-- PROBLEM TO SOLVE --
Where does the word "reference" appear in the entries below? Copy each line that holds it.

RECORDS FOR PROCESSING: Begin

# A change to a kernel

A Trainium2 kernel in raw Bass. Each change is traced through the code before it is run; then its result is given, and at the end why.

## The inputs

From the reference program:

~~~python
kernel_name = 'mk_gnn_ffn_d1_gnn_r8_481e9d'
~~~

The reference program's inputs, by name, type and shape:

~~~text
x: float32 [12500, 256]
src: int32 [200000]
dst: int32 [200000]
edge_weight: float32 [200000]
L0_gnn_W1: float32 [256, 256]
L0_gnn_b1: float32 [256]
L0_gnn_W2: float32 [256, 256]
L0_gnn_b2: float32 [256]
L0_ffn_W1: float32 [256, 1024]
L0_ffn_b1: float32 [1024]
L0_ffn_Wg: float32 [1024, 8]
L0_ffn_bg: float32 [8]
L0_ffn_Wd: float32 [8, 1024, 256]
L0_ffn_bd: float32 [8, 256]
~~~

RECORDS FOR PROCESSING: End

-- RESPONSE BELOW --
From the reference program:
The reference program's inputs, by name, type and shape:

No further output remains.